The records:
____________
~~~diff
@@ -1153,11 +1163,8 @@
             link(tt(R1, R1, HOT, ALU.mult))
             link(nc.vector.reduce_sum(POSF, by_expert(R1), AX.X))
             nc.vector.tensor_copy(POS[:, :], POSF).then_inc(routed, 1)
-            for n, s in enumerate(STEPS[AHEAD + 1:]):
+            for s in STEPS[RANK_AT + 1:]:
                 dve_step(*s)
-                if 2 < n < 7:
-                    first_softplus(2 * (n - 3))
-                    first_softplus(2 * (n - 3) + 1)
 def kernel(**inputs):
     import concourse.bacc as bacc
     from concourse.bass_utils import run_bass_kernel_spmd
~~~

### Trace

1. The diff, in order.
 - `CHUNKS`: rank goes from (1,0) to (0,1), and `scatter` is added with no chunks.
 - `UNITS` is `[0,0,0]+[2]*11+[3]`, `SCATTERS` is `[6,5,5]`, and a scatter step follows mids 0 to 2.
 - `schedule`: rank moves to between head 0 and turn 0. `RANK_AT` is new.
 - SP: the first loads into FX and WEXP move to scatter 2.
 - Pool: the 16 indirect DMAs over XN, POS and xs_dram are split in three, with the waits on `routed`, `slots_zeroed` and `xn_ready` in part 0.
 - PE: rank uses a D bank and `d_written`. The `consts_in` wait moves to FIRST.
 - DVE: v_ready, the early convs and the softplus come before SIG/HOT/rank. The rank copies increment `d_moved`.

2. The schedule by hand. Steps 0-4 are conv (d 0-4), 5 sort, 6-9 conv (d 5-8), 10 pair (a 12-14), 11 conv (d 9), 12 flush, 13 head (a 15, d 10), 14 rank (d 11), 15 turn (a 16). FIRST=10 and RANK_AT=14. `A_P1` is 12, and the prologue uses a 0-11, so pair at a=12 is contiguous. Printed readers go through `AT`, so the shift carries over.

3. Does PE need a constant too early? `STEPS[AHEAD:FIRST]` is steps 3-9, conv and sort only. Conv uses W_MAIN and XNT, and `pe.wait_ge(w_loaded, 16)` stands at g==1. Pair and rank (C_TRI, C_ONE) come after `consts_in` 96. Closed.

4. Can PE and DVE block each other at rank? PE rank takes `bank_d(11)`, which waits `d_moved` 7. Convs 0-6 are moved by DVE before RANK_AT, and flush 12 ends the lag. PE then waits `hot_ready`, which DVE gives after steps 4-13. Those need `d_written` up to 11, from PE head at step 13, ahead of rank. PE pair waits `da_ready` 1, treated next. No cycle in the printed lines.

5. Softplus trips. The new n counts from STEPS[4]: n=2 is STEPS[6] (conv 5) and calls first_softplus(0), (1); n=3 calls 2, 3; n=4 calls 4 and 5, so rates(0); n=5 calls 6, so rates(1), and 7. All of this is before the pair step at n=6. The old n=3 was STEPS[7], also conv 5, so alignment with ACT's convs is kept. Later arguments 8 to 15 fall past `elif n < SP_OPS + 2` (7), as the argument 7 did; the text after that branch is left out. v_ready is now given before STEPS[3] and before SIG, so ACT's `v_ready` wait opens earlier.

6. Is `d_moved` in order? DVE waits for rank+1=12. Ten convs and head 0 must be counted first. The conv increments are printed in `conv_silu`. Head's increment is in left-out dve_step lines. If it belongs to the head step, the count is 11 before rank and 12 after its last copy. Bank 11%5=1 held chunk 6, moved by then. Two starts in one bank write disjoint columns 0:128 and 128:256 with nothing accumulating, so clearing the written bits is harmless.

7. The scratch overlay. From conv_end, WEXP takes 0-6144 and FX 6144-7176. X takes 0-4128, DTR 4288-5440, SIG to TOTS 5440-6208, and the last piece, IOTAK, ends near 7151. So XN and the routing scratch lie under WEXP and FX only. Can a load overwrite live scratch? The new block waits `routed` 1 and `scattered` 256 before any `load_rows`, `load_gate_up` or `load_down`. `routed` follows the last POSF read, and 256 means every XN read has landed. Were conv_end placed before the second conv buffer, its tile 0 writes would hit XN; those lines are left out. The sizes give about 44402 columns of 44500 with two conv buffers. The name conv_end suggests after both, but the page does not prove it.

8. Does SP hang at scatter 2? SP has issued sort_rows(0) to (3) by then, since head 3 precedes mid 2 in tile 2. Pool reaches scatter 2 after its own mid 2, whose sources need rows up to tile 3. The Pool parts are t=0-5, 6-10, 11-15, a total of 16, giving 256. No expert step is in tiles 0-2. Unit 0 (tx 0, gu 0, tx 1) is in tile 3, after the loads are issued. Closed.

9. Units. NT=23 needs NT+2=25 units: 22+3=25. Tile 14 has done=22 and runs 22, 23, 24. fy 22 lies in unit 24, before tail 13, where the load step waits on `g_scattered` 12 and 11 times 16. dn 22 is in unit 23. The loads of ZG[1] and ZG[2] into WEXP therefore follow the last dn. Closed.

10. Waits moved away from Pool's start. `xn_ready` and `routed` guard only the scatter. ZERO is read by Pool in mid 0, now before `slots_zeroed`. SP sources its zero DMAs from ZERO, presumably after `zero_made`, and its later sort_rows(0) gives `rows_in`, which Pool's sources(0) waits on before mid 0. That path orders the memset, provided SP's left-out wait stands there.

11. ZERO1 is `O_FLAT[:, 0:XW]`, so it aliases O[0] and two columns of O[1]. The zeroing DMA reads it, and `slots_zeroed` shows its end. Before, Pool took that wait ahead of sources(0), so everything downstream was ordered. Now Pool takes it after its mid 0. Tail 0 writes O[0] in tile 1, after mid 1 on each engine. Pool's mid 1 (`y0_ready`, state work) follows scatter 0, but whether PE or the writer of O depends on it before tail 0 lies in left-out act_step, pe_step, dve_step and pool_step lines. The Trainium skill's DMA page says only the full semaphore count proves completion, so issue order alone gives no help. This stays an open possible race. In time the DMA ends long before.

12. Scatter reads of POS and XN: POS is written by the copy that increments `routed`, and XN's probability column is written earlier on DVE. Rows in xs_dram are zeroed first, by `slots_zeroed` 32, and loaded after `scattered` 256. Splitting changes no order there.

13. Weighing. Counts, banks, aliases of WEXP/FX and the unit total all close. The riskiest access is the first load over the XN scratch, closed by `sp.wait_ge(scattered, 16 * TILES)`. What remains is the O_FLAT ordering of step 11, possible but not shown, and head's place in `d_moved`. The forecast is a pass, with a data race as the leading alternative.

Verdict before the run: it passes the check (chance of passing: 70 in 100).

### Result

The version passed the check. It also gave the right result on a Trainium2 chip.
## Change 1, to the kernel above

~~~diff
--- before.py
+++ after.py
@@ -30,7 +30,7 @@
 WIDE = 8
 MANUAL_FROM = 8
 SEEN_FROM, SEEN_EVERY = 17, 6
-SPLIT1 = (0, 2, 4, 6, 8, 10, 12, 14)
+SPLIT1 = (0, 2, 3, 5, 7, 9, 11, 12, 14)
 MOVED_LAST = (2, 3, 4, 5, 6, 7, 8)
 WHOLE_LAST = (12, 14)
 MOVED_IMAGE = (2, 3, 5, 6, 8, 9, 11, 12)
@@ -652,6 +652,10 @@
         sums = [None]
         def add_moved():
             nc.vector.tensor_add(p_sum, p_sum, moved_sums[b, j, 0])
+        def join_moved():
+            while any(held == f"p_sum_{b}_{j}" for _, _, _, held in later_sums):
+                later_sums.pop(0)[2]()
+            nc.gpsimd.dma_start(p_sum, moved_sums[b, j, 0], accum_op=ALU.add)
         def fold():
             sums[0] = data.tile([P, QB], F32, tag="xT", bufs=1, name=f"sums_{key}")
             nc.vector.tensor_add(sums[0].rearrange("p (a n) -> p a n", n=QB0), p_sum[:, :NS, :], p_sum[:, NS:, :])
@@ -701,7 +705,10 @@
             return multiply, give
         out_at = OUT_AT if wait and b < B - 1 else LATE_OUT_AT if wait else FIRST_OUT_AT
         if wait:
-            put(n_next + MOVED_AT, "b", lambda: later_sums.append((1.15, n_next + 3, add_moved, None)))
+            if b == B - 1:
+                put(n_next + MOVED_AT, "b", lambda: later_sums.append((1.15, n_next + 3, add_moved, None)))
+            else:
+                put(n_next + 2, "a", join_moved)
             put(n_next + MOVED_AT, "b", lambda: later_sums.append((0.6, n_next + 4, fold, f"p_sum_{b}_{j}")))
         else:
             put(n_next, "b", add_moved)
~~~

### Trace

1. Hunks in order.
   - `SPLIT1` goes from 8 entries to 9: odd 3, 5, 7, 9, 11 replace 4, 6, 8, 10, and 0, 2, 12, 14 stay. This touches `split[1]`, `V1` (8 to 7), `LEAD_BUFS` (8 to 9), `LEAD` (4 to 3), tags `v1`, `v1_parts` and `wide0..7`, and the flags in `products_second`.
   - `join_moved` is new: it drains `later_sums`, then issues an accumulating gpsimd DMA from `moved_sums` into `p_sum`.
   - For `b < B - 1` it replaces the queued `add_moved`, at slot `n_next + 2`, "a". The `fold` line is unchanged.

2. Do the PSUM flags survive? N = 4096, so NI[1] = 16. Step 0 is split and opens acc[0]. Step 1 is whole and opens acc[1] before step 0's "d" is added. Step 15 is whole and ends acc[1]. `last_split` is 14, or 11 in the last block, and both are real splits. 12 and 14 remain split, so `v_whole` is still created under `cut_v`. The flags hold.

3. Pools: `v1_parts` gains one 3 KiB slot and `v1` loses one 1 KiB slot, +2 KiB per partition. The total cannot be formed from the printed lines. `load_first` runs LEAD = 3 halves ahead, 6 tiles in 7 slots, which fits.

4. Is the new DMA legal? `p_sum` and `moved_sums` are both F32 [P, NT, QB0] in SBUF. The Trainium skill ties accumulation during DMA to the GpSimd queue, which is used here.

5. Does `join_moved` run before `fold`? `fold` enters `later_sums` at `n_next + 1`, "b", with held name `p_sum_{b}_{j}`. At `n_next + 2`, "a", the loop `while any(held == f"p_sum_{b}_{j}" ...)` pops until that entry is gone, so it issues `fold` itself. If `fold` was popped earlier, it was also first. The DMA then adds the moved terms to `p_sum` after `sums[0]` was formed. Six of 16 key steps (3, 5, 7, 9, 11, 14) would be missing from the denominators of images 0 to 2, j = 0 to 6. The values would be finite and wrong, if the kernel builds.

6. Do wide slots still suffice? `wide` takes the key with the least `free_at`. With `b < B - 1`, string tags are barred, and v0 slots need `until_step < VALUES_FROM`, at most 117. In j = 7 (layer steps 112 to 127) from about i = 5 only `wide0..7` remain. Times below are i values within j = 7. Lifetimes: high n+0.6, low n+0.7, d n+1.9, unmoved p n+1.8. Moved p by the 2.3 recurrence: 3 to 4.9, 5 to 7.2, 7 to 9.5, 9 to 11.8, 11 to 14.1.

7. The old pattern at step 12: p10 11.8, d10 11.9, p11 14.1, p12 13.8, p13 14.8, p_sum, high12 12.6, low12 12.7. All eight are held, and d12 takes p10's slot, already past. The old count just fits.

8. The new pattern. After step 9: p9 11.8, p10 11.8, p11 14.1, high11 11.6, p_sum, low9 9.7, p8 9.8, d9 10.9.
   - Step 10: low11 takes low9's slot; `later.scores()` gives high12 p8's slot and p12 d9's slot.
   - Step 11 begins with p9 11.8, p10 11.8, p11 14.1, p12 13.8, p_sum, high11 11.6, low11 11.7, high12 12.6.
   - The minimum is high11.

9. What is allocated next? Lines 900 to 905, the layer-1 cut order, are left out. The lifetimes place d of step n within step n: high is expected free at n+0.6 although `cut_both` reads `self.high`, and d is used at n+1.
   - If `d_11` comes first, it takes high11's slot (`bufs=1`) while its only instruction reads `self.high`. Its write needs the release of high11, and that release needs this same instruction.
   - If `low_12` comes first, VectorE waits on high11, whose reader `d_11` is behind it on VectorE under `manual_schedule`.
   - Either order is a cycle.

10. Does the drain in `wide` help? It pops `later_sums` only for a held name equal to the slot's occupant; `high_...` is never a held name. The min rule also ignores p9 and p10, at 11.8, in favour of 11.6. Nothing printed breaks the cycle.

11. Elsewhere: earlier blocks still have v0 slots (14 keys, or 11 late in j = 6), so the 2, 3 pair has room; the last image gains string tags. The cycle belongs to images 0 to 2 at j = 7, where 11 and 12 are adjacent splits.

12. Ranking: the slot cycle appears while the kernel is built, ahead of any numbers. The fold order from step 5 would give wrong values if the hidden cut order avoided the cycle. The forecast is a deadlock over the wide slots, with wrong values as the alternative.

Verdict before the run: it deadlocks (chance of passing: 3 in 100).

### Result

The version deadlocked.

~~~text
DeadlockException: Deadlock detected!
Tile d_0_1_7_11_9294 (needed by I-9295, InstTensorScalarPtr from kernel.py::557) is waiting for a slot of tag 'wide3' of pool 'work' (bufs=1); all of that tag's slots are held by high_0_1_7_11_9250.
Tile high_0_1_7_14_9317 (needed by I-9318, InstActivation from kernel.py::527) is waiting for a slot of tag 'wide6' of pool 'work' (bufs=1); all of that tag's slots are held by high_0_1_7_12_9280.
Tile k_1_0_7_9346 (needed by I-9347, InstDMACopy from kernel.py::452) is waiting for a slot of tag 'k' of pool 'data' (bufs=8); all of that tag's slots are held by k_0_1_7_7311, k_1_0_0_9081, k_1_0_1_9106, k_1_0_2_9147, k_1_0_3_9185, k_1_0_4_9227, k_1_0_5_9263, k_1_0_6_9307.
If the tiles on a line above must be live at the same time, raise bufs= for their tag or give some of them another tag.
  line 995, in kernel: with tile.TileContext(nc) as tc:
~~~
____________
Work required: Look above for the line with "- DVE: v_ready, the" and the line with "2. The schedule". Retype those two lines and every line between them exactly, adding nothing.

Exercise solution:
 - DVE: v_ready, the early convs and the softplus come before SIG/HOT/rank. The rank copies increment `d_moved`.

2. The schedule by hand. Steps 0-4 are conv (d 0-4), 5 sort, 6-9 conv (d 5-8), 10 pair (a 12-14), 11 conv (d 9), 12 flush, 13 head (a 15, d 10), 14 rank (d 11), 15 turn (a 16). FIRST=10 and RANK_AT=14. `A_P1` is 12, and the prologue uses a 0-11, so pair at a=12 is contiguous. Printed readers go through `AT`, so the shift carries over.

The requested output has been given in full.